▸ **EXERCISE BRIEF**:
Among the entries below, tally each line in which the word "showed" is found, then state the tally alone.

▸ **TASK DATA**:
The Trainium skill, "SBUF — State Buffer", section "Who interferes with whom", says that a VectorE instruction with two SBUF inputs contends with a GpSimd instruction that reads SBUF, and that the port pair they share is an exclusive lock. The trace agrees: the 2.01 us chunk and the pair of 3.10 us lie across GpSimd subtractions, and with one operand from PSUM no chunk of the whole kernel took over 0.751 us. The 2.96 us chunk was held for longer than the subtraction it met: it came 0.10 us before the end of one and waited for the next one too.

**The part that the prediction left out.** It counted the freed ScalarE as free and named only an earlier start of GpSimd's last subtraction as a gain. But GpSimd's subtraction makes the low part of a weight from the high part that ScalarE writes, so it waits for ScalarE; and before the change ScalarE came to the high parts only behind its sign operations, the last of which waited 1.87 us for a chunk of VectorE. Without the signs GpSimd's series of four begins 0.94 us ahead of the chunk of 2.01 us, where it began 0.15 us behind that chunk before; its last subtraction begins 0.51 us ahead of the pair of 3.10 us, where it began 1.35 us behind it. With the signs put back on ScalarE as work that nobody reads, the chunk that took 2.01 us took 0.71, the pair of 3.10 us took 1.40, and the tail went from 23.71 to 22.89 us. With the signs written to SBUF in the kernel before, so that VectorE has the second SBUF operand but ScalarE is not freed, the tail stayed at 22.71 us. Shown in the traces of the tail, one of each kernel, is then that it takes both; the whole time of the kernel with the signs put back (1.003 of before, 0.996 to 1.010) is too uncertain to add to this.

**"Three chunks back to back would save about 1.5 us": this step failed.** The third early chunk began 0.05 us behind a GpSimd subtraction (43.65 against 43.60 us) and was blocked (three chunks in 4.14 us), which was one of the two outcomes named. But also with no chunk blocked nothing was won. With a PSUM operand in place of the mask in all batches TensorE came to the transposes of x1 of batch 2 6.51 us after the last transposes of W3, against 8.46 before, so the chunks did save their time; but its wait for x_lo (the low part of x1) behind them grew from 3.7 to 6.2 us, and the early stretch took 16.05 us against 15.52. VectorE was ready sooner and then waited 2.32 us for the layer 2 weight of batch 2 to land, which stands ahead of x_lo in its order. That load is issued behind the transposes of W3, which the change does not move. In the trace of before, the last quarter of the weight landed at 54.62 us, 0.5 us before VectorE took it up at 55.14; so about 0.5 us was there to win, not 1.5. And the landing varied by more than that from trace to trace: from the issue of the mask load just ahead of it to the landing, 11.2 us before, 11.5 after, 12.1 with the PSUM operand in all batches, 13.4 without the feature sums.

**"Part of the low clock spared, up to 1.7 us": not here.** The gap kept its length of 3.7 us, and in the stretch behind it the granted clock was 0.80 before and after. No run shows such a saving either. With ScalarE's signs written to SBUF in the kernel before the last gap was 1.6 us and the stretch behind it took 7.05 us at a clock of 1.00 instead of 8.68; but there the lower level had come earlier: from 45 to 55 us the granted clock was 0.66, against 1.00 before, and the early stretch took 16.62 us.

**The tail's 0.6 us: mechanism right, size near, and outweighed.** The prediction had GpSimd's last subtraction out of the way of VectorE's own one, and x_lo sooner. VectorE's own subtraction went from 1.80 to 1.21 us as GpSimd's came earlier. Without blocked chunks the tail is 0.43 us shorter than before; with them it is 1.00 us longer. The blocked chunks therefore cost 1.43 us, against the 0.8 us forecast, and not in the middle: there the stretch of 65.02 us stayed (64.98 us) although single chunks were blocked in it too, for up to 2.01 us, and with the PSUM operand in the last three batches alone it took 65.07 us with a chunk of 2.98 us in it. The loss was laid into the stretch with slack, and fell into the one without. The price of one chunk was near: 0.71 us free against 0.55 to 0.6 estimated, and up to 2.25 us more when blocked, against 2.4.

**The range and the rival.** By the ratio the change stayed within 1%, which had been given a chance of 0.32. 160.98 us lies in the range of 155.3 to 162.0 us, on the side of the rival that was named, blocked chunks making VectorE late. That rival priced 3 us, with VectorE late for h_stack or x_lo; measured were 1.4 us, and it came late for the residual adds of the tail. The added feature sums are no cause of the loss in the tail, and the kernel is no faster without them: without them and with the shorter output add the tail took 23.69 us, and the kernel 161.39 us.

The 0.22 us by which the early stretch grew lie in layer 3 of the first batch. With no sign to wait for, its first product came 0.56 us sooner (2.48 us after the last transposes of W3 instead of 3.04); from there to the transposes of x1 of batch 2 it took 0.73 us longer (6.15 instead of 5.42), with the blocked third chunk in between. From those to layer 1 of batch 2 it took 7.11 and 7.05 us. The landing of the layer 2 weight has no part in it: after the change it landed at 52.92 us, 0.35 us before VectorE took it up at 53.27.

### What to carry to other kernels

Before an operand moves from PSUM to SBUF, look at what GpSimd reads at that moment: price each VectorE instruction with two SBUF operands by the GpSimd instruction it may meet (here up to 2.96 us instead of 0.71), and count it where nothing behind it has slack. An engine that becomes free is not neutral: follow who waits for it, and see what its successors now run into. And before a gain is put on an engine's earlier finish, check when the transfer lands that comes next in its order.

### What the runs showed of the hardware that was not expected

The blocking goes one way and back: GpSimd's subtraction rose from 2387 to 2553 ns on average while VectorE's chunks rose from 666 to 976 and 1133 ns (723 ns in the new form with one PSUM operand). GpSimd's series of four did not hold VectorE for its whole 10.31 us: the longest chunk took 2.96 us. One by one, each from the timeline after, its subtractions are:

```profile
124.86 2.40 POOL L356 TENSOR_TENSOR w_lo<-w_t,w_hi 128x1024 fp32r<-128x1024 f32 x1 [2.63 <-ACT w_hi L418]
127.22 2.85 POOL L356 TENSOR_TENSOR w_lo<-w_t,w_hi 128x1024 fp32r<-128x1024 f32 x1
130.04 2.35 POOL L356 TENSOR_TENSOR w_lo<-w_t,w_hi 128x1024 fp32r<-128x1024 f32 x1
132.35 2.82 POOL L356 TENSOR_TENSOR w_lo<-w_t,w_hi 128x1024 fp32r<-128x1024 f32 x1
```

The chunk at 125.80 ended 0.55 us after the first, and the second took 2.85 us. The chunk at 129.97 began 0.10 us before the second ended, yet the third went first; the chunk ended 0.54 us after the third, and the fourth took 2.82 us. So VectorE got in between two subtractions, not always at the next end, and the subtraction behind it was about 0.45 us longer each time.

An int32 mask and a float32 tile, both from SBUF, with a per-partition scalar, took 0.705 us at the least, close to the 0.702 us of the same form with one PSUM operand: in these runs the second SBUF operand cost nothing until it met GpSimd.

---

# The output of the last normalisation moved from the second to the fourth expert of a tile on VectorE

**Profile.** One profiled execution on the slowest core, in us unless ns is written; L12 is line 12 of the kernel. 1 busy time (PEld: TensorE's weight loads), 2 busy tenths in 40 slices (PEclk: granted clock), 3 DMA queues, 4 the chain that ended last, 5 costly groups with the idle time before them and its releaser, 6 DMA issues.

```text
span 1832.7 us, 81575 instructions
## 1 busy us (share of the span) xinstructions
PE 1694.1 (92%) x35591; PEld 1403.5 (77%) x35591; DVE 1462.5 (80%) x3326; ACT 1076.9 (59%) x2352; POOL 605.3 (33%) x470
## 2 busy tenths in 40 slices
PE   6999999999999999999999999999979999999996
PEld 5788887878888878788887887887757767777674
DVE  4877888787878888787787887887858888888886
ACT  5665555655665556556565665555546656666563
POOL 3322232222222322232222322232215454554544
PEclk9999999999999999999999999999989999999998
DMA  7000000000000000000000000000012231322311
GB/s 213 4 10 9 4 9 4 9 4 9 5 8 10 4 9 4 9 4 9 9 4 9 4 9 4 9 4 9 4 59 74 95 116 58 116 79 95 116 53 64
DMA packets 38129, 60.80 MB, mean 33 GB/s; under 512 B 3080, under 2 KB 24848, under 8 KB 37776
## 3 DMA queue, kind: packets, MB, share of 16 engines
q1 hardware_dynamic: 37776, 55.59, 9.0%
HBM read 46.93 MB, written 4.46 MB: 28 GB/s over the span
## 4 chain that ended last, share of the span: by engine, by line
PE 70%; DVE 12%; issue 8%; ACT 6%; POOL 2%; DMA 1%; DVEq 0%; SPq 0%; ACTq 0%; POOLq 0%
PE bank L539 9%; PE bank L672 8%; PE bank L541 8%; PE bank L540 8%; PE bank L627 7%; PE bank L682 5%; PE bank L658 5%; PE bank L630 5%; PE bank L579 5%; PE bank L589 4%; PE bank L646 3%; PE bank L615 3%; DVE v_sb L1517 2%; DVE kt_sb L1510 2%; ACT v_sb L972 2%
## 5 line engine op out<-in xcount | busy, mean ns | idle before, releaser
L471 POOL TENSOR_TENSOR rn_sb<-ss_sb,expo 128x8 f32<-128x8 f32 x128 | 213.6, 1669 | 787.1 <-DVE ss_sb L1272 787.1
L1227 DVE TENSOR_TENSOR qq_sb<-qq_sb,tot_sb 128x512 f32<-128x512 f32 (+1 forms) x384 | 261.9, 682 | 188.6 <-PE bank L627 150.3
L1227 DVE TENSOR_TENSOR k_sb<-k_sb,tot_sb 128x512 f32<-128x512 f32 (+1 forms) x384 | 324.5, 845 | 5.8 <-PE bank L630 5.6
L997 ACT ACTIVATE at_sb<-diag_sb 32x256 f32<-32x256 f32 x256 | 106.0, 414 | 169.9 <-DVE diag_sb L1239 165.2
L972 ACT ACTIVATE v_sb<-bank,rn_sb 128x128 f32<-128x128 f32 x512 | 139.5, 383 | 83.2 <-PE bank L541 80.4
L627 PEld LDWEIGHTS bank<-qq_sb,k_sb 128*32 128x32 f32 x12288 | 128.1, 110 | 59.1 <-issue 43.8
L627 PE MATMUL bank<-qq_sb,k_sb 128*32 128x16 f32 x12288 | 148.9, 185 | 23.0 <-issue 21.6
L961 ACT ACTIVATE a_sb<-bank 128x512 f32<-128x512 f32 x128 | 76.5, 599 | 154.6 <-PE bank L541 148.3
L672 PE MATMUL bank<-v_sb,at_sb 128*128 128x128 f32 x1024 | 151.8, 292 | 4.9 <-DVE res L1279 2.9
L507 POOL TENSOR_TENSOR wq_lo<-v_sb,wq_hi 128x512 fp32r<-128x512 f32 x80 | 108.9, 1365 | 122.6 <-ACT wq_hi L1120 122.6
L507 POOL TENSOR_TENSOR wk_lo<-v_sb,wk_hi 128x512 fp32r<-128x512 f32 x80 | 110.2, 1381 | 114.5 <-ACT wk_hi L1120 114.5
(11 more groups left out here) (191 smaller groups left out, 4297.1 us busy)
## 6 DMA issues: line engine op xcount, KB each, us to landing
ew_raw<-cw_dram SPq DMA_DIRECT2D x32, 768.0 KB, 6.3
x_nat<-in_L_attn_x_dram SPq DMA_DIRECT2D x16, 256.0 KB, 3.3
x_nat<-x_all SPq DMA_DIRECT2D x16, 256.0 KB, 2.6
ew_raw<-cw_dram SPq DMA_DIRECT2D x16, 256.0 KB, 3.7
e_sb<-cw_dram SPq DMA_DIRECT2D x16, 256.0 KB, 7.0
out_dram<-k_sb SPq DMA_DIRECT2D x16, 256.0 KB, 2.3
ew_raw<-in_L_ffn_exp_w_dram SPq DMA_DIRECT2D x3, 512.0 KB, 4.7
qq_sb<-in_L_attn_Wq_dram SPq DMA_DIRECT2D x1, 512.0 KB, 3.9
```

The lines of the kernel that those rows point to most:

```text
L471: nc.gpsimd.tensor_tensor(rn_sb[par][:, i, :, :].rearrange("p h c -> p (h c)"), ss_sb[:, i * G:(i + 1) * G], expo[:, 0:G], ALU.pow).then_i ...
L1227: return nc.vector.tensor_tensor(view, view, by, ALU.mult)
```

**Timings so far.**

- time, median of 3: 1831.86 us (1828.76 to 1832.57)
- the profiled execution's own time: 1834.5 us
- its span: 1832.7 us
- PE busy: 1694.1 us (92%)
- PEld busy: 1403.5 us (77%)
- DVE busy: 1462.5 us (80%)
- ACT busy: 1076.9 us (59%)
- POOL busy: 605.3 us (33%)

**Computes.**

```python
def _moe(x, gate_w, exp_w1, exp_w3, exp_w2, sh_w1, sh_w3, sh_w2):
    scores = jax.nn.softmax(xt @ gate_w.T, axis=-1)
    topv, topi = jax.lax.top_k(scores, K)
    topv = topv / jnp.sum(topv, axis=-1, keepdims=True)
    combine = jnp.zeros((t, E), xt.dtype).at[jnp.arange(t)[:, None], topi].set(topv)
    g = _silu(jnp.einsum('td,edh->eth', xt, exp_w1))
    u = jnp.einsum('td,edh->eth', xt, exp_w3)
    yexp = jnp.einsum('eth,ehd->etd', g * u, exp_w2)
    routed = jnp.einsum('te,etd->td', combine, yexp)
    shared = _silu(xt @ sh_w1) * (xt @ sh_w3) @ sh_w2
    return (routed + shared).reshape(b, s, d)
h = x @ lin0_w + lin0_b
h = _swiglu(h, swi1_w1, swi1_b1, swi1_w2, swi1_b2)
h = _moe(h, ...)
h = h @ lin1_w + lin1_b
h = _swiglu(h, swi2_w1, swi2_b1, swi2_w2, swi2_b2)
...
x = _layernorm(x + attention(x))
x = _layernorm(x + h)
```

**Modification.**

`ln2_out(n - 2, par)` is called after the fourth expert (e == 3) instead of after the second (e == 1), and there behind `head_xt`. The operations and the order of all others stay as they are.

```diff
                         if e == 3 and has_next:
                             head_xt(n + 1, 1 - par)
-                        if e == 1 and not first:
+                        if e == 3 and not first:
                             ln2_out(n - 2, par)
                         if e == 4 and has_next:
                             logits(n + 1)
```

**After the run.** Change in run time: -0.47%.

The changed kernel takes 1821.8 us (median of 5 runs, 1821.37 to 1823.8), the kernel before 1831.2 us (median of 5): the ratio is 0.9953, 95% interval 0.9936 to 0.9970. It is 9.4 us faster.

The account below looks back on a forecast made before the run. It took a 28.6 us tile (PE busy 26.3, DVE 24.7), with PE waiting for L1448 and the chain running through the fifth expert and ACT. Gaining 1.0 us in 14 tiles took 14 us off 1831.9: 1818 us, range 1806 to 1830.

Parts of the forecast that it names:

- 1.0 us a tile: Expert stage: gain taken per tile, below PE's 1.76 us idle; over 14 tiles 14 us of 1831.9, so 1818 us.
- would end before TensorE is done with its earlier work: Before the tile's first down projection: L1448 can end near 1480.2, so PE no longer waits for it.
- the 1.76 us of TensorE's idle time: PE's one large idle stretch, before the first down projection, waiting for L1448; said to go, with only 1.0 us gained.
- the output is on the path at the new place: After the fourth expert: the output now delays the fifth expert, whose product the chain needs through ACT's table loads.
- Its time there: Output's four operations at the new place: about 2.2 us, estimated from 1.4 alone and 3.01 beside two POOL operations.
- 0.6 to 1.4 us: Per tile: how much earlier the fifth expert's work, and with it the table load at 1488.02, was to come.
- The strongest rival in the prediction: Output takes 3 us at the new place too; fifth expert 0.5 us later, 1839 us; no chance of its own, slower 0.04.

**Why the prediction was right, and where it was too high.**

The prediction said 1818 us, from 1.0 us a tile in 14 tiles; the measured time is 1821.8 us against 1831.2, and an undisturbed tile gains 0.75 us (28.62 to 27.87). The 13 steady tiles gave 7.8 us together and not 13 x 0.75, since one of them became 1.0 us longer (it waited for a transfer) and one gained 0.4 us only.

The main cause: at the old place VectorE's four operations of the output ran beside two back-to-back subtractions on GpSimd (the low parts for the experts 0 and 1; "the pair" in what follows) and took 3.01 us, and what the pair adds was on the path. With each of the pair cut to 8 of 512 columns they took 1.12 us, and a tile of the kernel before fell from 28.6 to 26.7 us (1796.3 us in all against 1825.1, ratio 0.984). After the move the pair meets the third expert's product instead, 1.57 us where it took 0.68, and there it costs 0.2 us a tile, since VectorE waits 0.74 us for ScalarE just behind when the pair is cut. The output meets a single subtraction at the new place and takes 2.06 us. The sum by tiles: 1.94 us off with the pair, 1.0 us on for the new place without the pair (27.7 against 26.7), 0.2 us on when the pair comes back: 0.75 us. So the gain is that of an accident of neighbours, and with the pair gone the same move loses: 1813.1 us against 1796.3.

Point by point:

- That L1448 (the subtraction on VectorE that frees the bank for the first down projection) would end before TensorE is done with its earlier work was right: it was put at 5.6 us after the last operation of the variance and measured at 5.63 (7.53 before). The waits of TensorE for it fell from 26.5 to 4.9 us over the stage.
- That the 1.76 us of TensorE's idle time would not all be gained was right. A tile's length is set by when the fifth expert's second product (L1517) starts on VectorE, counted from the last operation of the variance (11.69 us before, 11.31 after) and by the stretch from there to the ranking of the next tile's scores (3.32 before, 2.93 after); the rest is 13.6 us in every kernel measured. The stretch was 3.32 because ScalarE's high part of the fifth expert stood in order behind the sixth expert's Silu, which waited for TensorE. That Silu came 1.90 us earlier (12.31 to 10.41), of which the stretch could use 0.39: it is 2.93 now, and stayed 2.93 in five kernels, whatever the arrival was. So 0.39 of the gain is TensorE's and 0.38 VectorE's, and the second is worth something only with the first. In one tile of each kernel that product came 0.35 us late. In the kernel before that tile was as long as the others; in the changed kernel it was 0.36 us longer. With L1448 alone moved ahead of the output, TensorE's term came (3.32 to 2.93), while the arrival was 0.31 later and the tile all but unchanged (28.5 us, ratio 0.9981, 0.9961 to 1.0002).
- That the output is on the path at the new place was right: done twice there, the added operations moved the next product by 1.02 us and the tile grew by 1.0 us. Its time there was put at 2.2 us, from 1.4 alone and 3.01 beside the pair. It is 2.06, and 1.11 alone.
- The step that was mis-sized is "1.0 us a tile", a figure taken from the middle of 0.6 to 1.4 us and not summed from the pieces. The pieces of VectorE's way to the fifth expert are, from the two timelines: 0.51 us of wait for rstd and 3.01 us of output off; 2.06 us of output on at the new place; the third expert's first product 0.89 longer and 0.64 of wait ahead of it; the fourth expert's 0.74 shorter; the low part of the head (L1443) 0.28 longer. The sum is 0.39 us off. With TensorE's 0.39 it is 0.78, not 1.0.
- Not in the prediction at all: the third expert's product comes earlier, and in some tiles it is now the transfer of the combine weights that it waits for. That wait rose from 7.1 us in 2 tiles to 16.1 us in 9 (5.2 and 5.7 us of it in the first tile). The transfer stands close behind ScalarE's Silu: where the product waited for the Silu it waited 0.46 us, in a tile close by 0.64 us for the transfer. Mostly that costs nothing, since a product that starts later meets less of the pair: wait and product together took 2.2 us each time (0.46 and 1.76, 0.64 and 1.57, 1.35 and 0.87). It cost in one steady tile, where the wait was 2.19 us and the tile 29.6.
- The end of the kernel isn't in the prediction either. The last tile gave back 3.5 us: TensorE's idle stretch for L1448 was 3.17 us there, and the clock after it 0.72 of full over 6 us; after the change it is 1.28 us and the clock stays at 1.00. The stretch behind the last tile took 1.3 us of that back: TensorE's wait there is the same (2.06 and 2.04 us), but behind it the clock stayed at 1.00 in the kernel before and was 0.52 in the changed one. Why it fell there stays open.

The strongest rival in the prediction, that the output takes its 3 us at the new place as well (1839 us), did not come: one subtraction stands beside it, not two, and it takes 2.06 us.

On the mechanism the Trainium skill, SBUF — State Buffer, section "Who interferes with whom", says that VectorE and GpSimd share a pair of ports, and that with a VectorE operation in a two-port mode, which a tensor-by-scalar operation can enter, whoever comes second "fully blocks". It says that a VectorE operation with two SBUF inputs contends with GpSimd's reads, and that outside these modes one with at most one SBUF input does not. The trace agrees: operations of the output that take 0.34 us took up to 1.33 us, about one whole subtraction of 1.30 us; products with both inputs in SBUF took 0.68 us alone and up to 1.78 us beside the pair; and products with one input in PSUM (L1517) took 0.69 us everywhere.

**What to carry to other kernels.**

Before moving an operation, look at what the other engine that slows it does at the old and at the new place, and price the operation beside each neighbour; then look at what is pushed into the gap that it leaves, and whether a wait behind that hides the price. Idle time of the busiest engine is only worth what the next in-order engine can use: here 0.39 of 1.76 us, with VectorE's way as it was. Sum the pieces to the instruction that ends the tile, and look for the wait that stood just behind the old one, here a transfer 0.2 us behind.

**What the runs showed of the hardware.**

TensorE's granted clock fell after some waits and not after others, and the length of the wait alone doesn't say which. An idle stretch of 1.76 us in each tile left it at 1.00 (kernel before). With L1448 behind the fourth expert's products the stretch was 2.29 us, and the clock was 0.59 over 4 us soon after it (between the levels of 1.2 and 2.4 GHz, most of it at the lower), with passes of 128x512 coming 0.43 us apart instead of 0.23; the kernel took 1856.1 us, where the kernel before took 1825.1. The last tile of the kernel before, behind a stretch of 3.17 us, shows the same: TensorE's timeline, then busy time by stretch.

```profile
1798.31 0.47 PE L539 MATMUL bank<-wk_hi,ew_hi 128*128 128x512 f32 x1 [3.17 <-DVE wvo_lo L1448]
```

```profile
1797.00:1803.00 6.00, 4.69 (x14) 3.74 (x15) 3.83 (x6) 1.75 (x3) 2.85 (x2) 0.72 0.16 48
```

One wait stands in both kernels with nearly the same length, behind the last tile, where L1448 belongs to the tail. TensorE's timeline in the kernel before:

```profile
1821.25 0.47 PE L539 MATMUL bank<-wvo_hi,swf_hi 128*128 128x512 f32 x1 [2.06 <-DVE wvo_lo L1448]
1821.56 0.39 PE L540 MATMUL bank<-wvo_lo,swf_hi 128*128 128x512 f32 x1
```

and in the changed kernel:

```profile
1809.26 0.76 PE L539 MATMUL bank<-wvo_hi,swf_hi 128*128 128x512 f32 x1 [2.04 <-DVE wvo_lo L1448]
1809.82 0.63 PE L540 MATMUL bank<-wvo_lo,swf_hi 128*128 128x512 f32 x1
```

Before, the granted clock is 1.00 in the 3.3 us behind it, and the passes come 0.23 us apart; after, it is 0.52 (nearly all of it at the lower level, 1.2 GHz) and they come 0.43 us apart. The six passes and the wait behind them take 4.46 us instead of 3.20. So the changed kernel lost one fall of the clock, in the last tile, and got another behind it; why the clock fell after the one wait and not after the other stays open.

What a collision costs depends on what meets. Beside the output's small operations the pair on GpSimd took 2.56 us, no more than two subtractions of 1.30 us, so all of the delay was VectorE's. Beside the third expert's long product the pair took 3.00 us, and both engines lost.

▸ **SOLUTION TO THE PROBLEM**:
2